Pistols at dawn

Anybody been, or know someone who was, on the field of honour? Academic duel? Or is that strictly for the history books and storybooks, not taken seriously for a couple of centuries?

Things that don’t qualify: typical street crime and gang warfare, honor killings, Olympic fencing… I’m interested in the concept of an arranged duel. Even an arranged fight like in the lame movie Three O’Clock High

Centuries? You know all those WWI & II war movies where the German officer has a facial scar? That’s from dueling.

CMC

Hasn’t pretty much every male child had an appointment to fight somebody after school at least once? Technically, I think that might qualify for loose definitions of dueling…

Wikipedia has a list of duels that you might find interesting.

Google seems to be fairly certain that the last duel was fought in France in 1967 but wikipedia’s list has an entry from 1994 in England.

I find it interesting that Alexander Hamilton’s son was killed in a duel several years before the famous Hamilton/Burr duel.

That 1967 French duel was filmed, apparently; you would think they would keep that sort of thing private, but they were not able to shake off all the journalists, it seems.

I do not have the impression that duelling is the latest 21st-century fashion, not least because of the increasing irrelevance of the class of formal nobility who were into it, but your list also includes a couple of farmers settling their differences via a prearranged bolo fight, not a crime of passion, so you never know-- I would not be astounded to hear that it still occasionally happens.

I did that once, in 6th grade, circa 1963. (But no, I never got the impression that it was widely common, let alone universal.)

(ETA: We became friends, kinda-sorta, after that.)

Yes, I have. And I arranged for others to fight or die as well.

I was the lead range officer for a sportsman’s club and ran the practical pistol competition for years. I was always looking for new challenges when I thought of the classic duel. So, how to set one up without killing someone? After several ideas that required sophisticated timing devices I made a target like a pair of dumbbells - a shaft with a round disc on each end. It pivoted on the top of a vertical pole set in the ground. Each disc was plywood and covered with paper for each new duel. Two shooters set up side by side. On command they spun around (in opposite directions) and fired at their disc. The holes in the paper told the story of who lived, died or got grazed.
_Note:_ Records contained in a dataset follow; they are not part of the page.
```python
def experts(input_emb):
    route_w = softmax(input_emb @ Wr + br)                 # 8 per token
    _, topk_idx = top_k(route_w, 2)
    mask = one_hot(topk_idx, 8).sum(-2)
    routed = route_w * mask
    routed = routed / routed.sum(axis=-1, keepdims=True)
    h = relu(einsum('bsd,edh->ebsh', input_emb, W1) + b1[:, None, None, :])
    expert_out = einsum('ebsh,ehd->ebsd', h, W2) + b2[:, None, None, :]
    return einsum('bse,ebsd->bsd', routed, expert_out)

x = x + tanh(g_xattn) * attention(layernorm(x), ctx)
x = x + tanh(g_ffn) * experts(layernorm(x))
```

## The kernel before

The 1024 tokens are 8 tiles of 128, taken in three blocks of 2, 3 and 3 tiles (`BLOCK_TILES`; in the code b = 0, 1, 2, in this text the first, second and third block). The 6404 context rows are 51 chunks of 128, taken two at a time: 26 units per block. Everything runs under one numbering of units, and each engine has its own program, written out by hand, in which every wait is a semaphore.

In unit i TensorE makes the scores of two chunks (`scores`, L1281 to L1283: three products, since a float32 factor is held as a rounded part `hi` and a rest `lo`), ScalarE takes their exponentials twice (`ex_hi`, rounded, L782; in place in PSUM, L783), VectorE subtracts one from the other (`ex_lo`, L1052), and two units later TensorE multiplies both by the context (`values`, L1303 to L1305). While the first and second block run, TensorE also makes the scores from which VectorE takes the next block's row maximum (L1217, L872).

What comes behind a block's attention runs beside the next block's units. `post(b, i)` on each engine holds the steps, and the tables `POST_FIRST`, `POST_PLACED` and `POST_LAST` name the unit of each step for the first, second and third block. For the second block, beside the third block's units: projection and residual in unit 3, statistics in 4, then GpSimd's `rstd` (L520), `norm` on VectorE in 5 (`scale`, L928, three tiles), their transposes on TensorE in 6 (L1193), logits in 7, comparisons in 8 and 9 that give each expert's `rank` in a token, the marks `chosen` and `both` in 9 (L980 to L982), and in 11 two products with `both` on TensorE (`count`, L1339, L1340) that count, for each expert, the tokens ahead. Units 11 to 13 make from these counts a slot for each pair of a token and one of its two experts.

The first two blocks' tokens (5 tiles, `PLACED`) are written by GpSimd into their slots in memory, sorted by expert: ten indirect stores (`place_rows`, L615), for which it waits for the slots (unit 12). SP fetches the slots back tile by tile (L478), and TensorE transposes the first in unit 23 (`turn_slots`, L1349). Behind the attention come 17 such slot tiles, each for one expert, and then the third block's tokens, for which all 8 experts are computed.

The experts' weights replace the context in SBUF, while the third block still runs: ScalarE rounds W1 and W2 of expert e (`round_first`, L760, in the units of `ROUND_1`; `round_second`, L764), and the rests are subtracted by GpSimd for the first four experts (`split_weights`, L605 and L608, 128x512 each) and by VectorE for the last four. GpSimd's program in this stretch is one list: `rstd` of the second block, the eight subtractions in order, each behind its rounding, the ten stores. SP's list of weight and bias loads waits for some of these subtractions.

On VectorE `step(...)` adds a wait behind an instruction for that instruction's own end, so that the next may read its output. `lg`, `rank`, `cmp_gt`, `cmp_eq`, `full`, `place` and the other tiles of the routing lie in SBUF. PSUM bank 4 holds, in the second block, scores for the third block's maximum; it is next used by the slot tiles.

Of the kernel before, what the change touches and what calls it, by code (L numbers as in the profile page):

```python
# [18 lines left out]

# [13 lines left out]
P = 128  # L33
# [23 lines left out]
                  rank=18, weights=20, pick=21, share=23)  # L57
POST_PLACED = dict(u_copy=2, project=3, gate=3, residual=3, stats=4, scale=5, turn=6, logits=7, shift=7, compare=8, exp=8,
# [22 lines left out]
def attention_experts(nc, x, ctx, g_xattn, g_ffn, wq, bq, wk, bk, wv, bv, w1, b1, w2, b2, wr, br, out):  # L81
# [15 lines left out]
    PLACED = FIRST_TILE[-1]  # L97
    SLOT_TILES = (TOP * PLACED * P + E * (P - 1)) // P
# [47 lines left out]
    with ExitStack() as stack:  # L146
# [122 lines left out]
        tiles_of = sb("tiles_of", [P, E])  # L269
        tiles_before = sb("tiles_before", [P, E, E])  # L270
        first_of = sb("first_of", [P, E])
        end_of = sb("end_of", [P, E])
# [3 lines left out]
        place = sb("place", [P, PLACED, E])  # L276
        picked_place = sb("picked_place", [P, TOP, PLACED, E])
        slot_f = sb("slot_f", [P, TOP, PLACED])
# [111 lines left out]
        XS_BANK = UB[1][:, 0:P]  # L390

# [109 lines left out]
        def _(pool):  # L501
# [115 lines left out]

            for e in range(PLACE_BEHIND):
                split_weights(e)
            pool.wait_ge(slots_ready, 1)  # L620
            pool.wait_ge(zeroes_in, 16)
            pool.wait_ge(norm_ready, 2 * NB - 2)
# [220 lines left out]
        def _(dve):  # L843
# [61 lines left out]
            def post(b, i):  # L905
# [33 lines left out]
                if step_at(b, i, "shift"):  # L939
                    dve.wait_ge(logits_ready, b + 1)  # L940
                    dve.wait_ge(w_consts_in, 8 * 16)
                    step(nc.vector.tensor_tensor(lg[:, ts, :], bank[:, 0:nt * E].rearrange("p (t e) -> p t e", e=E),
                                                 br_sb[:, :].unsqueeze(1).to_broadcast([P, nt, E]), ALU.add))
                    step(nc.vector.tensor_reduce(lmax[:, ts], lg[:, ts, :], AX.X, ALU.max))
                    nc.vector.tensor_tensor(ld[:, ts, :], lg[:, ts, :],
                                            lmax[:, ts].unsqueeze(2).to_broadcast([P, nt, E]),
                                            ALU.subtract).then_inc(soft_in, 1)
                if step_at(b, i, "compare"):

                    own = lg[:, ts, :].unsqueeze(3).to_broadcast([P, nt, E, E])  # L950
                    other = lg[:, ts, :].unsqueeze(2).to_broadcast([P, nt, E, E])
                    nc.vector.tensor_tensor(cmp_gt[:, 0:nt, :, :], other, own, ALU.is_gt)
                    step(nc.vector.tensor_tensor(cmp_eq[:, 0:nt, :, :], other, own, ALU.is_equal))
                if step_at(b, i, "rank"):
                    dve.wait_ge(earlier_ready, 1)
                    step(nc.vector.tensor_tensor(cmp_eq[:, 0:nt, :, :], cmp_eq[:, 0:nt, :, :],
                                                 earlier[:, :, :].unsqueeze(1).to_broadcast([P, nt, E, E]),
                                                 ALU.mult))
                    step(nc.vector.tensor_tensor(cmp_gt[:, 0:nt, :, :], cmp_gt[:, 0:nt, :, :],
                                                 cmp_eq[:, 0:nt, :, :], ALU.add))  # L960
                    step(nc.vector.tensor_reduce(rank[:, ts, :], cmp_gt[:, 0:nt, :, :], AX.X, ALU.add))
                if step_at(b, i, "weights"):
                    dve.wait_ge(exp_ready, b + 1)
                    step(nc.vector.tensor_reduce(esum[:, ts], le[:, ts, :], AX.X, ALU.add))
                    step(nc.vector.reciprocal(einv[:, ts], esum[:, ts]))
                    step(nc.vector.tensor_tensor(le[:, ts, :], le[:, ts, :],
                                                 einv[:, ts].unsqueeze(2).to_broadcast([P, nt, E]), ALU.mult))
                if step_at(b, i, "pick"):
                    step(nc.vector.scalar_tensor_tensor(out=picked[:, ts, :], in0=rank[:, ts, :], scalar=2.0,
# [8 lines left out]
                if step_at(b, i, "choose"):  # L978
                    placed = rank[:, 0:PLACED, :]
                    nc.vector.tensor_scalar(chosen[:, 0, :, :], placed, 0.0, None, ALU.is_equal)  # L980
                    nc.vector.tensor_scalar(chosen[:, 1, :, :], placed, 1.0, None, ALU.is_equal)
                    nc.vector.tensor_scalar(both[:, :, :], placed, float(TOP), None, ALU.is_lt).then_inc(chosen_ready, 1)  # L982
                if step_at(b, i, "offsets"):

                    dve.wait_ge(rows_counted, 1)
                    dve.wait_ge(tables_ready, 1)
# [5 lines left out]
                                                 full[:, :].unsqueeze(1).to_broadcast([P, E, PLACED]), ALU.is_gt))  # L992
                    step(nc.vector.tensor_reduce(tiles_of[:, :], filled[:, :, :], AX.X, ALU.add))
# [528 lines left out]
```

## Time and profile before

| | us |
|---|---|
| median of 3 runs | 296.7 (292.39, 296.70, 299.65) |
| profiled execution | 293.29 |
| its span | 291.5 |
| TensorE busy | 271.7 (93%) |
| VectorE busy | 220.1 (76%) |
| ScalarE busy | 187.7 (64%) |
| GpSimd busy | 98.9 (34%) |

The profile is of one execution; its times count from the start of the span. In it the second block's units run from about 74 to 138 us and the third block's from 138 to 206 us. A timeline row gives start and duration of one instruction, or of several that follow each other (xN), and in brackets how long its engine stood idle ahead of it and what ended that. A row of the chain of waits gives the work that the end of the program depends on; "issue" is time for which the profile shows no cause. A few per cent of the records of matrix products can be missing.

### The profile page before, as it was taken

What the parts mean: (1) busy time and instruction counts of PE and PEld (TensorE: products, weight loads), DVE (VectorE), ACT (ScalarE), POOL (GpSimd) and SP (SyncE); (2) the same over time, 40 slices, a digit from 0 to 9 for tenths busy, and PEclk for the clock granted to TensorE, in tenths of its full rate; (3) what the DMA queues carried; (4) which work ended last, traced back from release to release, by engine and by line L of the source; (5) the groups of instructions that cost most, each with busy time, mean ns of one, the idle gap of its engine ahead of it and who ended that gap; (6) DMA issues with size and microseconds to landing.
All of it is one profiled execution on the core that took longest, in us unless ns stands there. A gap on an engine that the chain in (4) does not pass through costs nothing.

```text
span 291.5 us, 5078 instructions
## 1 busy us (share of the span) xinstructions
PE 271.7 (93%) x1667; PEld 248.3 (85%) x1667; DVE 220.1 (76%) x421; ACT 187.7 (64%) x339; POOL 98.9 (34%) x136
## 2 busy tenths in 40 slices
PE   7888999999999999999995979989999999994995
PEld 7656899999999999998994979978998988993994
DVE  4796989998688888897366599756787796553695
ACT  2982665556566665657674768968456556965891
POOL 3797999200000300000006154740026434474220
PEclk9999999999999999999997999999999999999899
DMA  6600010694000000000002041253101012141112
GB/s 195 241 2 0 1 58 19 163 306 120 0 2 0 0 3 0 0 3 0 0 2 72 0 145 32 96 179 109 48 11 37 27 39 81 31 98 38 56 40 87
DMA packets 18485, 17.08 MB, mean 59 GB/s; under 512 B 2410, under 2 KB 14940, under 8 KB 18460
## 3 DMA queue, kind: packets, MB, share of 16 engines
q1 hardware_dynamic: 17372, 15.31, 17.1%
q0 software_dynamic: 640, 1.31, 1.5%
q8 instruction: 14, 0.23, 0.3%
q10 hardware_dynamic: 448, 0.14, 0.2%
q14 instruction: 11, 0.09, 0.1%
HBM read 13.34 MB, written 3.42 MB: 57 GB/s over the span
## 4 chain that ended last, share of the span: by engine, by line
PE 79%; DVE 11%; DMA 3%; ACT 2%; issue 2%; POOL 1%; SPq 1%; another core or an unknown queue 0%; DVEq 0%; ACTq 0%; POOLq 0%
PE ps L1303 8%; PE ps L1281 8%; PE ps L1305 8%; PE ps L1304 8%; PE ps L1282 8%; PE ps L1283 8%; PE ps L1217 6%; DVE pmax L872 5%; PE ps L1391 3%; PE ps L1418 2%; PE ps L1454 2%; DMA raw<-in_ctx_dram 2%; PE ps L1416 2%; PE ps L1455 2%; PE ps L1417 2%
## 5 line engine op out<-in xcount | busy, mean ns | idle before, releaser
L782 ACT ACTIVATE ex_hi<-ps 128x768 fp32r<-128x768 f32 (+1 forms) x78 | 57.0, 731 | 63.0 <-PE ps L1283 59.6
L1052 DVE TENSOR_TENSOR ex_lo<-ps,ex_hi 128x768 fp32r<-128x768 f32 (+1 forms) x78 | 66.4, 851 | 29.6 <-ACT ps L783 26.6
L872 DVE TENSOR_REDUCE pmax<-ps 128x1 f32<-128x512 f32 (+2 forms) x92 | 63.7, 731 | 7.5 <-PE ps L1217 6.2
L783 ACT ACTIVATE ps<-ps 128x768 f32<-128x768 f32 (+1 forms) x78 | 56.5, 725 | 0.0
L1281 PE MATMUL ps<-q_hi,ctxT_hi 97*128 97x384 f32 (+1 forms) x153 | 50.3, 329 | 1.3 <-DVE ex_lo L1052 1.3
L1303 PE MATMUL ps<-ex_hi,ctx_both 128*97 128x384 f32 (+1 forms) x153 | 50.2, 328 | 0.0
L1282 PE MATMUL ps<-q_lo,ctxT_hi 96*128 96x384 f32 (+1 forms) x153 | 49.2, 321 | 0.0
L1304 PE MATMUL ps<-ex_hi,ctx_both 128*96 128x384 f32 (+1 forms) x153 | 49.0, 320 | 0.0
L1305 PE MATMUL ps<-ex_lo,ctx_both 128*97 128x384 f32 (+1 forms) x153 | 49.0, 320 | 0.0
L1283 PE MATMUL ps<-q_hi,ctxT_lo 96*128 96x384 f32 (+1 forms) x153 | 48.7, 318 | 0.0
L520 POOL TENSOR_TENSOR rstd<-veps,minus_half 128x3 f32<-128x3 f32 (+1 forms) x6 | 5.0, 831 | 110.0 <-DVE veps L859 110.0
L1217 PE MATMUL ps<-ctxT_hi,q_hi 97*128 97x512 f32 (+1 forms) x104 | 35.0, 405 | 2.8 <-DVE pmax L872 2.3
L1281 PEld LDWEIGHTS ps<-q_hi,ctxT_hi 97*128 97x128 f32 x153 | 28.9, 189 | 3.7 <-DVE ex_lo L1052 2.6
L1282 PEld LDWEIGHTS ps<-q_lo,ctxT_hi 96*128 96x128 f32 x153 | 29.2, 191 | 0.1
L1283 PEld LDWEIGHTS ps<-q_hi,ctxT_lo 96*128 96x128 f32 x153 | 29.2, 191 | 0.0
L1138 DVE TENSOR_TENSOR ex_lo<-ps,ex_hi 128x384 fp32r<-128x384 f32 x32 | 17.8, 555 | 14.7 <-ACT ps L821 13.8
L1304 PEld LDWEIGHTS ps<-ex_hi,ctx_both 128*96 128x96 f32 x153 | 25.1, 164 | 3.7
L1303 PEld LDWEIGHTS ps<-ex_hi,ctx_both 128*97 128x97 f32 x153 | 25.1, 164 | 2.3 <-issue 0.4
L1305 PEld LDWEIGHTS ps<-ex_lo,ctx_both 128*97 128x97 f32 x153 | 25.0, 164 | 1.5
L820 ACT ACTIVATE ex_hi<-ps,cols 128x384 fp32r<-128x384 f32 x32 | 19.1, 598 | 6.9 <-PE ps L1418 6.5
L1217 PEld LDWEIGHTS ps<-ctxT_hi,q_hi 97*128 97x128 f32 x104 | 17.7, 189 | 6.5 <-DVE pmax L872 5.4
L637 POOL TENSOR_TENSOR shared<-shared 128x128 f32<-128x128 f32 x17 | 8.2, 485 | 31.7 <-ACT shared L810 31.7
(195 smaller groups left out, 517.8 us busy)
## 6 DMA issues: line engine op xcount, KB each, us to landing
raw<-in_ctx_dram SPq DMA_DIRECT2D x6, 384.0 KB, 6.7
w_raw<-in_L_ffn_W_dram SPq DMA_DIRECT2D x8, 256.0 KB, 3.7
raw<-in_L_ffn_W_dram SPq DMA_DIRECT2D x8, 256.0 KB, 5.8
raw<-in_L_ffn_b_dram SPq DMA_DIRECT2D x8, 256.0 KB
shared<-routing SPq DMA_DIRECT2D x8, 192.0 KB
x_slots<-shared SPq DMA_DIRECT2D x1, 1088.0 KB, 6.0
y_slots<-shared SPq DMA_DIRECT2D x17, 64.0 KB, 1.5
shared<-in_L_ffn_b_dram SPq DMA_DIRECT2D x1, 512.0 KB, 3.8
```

I tried it a couple of times without the spin and it worked well but I was not comfortable with each shooter spinning in the correct direction so I never used it for competition. We did use it without spinning, each shooter drawing from a holster.

I have seen similar setups used to demonstrate the 21 Foot Rule.

Dennis

There was plenty of violence to g around where I grew up but pre arranging a fight was rare. Most of the time one found out about a fight by surprise AKA the sucker punch. There were also arguments that evolved into a fight.

Telling someone at school to “Meet me behind the gym after school and we will settle this.” could often result in the opponent bringing all of his friends along.

Clearly, the class of mean caitiffs and villains who would resort to waylaying, sucker-punching, and brawling are not in the universe where they could be challenged to an honourable duel among gentlemen :wink: Or avoid violence by a timely apology.

True enough. I worked very hard to overcome my roots and learn to present myself as a gentleman. Sometimes the Leavenworth Street slips through…

I remember a Dave Allen sketch that was set around 1810, and had one nobleman insulting another and getting slapped. He says, “My second will attend upon yours.” But the second insults and gets slapped by the other second, who presents HIS second, and then that second insults and gets slapped, and on and on.

So they all line up facing each other at dawn, and begin shooting and falling like a line of dominos.

Pretty sure those were provided by the makeup department.

True, but the makeup department wasn’t just putting scars on people for no reason.
The point was these scars from academic dueling were taken very seriously well into the last century.